• _Required work_: Set the data down again, exactly as it appears below.

• _Supplied records_:
****************

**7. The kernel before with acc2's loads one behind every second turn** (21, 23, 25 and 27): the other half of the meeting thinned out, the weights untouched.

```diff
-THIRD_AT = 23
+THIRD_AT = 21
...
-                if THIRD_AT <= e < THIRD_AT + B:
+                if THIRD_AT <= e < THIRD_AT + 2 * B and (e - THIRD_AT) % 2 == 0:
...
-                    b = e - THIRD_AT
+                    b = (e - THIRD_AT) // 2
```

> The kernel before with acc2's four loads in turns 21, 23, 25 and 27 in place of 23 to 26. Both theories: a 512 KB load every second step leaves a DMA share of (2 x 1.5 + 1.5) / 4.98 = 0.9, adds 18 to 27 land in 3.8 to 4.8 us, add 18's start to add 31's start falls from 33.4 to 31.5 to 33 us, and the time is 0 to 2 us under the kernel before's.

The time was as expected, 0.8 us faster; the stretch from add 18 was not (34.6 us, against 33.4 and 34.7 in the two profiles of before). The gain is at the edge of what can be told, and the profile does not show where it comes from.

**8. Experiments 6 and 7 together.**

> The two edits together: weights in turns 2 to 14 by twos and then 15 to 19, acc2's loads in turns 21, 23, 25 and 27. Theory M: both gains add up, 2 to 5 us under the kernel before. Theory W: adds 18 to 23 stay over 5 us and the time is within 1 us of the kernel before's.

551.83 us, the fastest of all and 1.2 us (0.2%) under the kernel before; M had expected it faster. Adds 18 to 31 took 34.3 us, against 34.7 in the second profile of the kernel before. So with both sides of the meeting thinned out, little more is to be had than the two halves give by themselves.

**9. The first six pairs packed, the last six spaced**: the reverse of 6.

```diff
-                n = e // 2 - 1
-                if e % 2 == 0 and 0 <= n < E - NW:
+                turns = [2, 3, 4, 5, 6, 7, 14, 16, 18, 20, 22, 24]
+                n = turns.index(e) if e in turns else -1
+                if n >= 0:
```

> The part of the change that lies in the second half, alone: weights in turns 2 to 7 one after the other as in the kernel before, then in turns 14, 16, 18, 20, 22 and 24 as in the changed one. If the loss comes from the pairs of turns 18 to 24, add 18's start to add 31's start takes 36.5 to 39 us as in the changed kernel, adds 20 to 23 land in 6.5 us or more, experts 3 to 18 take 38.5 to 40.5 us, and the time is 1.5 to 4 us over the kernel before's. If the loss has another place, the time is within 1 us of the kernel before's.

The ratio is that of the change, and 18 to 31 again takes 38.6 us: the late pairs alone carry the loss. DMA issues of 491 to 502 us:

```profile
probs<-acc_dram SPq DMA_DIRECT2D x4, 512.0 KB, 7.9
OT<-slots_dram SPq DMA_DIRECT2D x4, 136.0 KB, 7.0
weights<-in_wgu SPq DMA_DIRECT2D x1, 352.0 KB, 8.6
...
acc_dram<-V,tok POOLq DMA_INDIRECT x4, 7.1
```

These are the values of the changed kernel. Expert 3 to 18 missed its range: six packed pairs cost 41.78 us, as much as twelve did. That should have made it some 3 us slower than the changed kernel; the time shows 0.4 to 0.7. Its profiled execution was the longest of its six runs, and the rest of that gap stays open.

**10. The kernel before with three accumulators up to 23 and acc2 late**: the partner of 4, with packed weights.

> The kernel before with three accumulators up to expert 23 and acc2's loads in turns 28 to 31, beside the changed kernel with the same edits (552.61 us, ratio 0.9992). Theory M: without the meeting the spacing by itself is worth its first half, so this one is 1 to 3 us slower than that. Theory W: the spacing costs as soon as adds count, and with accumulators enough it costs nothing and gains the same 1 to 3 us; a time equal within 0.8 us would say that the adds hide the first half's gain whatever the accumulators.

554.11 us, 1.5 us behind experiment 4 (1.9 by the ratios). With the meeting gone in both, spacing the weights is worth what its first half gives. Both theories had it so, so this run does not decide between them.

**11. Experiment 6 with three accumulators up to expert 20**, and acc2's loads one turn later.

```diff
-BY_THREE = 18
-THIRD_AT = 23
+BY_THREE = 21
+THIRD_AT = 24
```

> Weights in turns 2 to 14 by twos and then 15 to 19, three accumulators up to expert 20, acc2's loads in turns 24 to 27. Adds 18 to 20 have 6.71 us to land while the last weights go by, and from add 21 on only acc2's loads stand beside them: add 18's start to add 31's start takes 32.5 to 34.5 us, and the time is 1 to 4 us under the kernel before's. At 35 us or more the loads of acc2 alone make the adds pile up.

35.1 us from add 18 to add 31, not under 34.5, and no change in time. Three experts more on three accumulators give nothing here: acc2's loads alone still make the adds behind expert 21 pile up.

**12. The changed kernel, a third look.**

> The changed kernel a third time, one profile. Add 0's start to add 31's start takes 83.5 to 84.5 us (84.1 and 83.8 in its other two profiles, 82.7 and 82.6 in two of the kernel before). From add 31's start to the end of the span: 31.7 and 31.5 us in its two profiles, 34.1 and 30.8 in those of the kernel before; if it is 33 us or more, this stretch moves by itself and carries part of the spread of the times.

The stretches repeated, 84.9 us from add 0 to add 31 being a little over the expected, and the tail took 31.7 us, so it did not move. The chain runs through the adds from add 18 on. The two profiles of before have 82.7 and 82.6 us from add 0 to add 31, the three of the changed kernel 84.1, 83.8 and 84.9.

****************

• _Worked solution_:
**7. The kernel before with acc2's loads one behind every second turn** (21, 23, 25 and 27): the other half of the meeting thinned out, the weights untouched.

```diff
-THIRD_AT = 23
+THIRD_AT = 21
...
-                if THIRD_AT <= e < THIRD_AT + B:
+                if THIRD_AT <= e < THIRD_AT + 2 * B and (e - THIRD_AT) % 2 == 0:
...
-                    b = e - THIRD_AT
+                    b = (e - THIRD_AT) // 2
```

> The kernel before with acc2's four loads in turns 21, 23, 25 and 27 in place of 23 to 26. Both theories: a 512 KB load every second step leaves a DMA share of (2 x 1.5 + 1.5) / 4.98 = 0.9, adds 18 to 27 land in 3.8 to 4.8 us, add 18's start to add 31's start falls from 33.4 to 31.5 to 33 us, and the time is 0 to 2 us under the kernel before's.

The time was as expected, 0.8 us faster; the stretch from add 18 was not (34.6 us, against 33.4 and 34.7 in the two profiles of before). The gain is at the edge of what can be told, and the profile does not show where it comes from.

**8. Experiments 6 and 7 together.**

> The two edits together: weights in turns 2 to 14 by twos and then 15 to 19, acc2's loads in turns 21, 23, 25 and 27. Theory M: both gains add up, 2 to 5 us under the kernel before. Theory W: adds 18 to 23 stay over 5 us and the time is within 1 us of the kernel before's.

551.83 us, the fastest of all and 1.2 us (0.2%) under the kernel before; M had expected it faster. Adds 18 to 31 took 34.3 us, against 34.7 in the second profile of the kernel before. So with both sides of the meeting thinned out, little more is to be had than the two halves give by themselves.

**9. The first six pairs packed, the last six spaced**: the reverse of 6.

```diff
-                n = e // 2 - 1
-                if e % 2 == 0 and 0 <= n < E - NW:
+                turns = [2, 3, 4, 5, 6, 7, 14, 16, 18, 20, 22, 24]
+                n = turns.index(e) if e in turns else -1
+                if n >= 0:
```

> The part of the change that lies in the second half, alone: weights in turns 2 to 7 one after the other as in the kernel before, then in turns 14, 16, 18, 20, 22 and 24 as in the changed one. If the loss comes from the pairs of turns 18 to 24, add 18's start to add 31's start takes 36.5 to 39 us as in the changed kernel, adds 20 to 23 land in 6.5 us or more, experts 3 to 18 take 38.5 to 40.5 us, and the time is 1.5 to 4 us over the kernel before's. If the loss has another place, the time is within 1 us of the kernel before's.

The ratio is that of the change, and 18 to 31 again takes 38.6 us: the late pairs alone carry the loss. DMA issues of 491 to 502 us:

```profile
probs<-acc_dram SPq DMA_DIRECT2D x4, 512.0 KB, 7.9
OT<-slots_dram SPq DMA_DIRECT2D x4, 136.0 KB, 7.0
weights<-in_wgu SPq DMA_DIRECT2D x1, 352.0 KB, 8.6
...
acc_dram<-V,tok POOLq DMA_INDIRECT x4, 7.1
```

These are the values of the changed kernel. Expert 3 to 18 missed its range: six packed pairs cost 41.78 us, as much as twelve did. That should have made it some 3 us slower than the changed kernel; the time shows 0.4 to 0.7. Its profiled execution was the longest of its six runs, and the rest of that gap stays open.

**10. The kernel before with three accumulators up to 23 and acc2 late**: the partner of 4, with packed weights.

> The kernel before with three accumulators up to expert 23 and acc2's loads in turns 28 to 31, beside the changed kernel with the same edits (552.61 us, ratio 0.9992). Theory M: without the meeting the spacing by itself is worth its first half, so this one is 1 to 3 us slower than that. Theory W: the spacing costs as soon as adds count, and with accumulators enough it costs nothing and gains the same 1 to 3 us; a time equal within 0.8 us would say that the adds hide the first half's gain whatever the accumulators.

554.11 us, 1.5 us behind experiment 4 (1.9 by the ratios). With the meeting gone in both, spacing the weights is worth what its first half gives. Both theories had it so, so this run does not decide between them.

**11. Experiment 6 with three accumulators up to expert 20**, and acc2's loads one turn later.

```diff
-BY_THREE = 18
-THIRD_AT = 23
+BY_THREE = 21
+THIRD_AT = 24
```

> Weights in turns 2 to 14 by twos and then 15 to 19, three accumulators up to expert 20, acc2's loads in turns 24 to 27. Adds 18 to 20 have 6.71 us to land while the last weights go by, and from add 21 on only acc2's loads stand beside them: add 18's start to add 31's start takes 32.5 to 34.5 us, and the time is 1 to 4 us under the kernel before's. At 35 us or more the loads of acc2 alone make the adds pile up.

35.1 us from add 18 to add 31, not under 34.5, and no change in time. Three experts more on three accumulators give nothing here: acc2's loads alone still make the adds behind expert 21 pile up.

**12. The changed kernel, a third look.**

> The changed kernel a third time, one profile. Add 0's start to add 31's start takes 83.5 to 84.5 us (84.1 and 83.8 in its other two profiles, 82.7 and 82.6 in two of the kernel before). From add 31's start to the end of the span: 31.7 and 31.5 us in its two profiles, 34.1 and 30.8 in those of the kernel before; if it is 33 us or more, this stretch moves by itself and carries part of the spread of the times.

The stretches repeated, 84.9 us from add 0 to add 31 being a little over the expected, and the tail took 31.7 us, so it did not move. The chain runs through the adds from add 18 on. The two profiles of before have 82.7 and 82.6 us from add 0 to add 31, the three of the changed kernel 84.1, 83.8 and 84.9.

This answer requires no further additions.